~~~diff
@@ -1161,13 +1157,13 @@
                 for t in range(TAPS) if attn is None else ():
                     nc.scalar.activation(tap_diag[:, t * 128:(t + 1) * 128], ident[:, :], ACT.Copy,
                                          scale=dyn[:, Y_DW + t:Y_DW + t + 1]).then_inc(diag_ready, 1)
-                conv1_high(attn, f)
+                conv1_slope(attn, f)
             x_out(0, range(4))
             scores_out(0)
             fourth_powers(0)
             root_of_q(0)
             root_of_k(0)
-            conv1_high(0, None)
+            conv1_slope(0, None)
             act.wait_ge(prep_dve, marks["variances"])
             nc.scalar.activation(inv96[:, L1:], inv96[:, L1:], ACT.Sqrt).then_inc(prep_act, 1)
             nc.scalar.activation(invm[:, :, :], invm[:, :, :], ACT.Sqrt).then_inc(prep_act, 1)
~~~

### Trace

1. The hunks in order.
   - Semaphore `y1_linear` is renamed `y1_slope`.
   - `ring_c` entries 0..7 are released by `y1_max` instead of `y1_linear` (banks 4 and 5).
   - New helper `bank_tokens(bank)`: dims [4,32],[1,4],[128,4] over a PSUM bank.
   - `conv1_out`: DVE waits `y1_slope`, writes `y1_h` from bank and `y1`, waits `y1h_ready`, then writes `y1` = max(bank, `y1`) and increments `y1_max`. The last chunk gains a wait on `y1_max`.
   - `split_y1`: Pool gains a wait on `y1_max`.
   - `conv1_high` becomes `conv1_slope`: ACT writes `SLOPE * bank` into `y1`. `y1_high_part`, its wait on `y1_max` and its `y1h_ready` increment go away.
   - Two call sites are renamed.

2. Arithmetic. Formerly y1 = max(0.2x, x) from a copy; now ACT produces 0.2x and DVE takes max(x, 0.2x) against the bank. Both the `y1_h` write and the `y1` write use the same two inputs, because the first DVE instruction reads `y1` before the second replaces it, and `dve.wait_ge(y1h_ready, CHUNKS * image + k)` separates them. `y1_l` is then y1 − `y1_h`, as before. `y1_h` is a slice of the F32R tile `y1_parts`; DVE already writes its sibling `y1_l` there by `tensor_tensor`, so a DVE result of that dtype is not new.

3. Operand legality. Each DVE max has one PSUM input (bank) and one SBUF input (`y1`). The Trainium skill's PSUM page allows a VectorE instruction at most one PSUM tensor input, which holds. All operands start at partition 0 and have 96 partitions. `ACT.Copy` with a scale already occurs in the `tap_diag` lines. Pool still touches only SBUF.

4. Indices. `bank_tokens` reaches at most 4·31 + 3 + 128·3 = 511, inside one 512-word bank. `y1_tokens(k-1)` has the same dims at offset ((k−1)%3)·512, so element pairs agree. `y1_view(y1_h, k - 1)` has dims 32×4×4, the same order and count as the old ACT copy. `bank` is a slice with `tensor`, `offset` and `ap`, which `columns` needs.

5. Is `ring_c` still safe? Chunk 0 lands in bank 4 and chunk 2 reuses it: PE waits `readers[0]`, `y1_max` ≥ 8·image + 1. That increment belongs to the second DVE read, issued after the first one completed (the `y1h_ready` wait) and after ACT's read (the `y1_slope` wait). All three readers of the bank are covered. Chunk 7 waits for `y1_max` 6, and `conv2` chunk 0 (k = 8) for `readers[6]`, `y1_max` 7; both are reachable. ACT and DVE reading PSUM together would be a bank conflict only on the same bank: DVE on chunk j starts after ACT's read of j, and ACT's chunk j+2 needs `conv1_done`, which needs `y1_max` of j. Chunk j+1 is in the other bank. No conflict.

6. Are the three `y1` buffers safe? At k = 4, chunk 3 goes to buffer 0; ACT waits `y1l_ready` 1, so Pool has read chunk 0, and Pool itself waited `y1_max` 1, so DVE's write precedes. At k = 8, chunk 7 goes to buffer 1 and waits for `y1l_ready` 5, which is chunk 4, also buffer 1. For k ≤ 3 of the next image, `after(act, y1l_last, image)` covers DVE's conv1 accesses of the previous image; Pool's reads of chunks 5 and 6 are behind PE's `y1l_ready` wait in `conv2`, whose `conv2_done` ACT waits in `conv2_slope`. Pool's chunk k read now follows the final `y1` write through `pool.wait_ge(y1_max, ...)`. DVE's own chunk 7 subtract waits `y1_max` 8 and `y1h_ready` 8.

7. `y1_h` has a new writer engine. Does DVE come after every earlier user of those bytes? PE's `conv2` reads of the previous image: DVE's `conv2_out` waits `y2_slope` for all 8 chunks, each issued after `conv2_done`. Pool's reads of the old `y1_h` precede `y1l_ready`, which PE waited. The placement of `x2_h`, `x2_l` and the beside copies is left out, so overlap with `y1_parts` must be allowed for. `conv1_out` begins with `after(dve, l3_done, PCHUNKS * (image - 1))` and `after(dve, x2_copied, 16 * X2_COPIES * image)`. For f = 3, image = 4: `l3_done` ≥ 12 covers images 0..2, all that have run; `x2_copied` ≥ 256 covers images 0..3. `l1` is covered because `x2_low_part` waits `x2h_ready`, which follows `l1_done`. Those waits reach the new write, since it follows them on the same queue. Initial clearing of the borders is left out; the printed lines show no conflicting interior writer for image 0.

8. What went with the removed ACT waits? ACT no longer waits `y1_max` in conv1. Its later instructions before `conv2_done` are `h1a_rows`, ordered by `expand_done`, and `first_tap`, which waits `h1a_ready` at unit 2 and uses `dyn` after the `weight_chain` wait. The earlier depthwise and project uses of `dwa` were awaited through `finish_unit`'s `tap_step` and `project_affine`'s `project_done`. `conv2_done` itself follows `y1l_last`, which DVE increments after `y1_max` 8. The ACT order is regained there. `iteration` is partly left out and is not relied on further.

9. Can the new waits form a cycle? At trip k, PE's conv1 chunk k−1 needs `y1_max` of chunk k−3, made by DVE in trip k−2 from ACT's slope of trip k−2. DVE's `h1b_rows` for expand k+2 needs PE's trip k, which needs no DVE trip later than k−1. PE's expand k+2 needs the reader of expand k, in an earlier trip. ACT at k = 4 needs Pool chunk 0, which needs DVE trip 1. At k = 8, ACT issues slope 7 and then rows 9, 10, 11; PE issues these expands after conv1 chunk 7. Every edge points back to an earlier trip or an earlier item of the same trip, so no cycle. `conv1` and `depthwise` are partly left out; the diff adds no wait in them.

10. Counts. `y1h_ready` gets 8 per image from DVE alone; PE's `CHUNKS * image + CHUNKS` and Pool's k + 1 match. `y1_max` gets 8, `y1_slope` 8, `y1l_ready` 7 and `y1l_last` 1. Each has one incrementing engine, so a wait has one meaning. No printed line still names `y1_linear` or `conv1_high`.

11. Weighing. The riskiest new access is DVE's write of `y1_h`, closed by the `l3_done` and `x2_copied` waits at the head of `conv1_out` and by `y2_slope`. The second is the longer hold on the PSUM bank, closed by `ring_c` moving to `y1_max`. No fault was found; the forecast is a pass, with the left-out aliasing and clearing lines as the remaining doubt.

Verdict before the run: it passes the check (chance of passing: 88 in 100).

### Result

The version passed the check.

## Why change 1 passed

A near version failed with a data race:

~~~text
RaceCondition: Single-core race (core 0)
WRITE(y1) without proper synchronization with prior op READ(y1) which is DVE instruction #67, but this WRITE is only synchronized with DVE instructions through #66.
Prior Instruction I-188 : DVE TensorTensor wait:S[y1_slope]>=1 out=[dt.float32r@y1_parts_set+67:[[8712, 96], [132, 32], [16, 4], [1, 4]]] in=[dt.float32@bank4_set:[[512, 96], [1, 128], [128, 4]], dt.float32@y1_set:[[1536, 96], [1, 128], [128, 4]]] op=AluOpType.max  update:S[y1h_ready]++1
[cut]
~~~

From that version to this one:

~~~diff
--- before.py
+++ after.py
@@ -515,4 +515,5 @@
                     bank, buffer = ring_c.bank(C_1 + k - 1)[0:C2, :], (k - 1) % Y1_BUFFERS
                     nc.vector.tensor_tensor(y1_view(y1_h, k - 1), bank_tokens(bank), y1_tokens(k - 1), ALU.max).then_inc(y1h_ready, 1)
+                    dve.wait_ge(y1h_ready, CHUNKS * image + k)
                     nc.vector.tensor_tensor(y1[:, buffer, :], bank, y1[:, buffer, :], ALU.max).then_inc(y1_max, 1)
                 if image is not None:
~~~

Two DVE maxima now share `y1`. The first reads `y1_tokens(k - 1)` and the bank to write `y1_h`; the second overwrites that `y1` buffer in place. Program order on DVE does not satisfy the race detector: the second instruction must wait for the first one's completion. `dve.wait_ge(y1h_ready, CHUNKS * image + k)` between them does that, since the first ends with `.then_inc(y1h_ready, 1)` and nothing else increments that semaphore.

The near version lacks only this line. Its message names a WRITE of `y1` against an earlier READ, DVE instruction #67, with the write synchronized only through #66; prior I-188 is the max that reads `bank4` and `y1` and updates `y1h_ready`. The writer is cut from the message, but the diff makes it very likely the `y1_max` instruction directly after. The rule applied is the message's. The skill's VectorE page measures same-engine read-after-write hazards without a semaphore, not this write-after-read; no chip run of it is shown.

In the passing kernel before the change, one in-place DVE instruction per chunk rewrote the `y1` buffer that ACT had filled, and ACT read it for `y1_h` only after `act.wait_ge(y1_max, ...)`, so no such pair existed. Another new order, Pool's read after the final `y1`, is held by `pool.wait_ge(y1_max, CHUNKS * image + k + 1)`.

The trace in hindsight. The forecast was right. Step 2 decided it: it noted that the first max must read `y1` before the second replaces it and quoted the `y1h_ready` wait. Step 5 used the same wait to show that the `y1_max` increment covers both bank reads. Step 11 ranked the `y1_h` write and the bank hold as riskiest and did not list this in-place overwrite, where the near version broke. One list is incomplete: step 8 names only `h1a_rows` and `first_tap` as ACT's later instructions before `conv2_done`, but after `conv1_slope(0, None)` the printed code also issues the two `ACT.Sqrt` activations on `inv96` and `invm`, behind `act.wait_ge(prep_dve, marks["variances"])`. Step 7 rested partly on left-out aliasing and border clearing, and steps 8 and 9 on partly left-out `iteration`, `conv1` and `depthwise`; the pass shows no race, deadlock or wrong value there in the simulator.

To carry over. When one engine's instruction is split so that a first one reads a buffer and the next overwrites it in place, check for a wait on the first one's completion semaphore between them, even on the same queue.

**ACTIVITY**:
Reproduce exactly the lines of the records above from the one with "- New helper" to the one with "- Two call sites are renamed.", both included, and leave out everything else.

**ANSWER BOX**:
   - New helper `bank_tokens(bank)`: dims [4,32],[1,4],[128,4] over a PSUM bank.
   - `conv1_out`: DVE waits `y1_slope`, writes `y1_h` from bank and `y1`, waits `y1h_ready`, then writes `y1` = max(bank, `y1`) and increments `y1_max`. The last chunk gains a wait on `y1_max`.
   - `split_y1`: Pool gains a wait on `y1_max`.
   - `conv1_high` becomes `conv1_slope`: ACT writes `SLOPE * bank` into `y1`. `y1_high_part`, its wait on `y1_max` and its `y1h_ready` increment go away.
   - Two call sites are renamed.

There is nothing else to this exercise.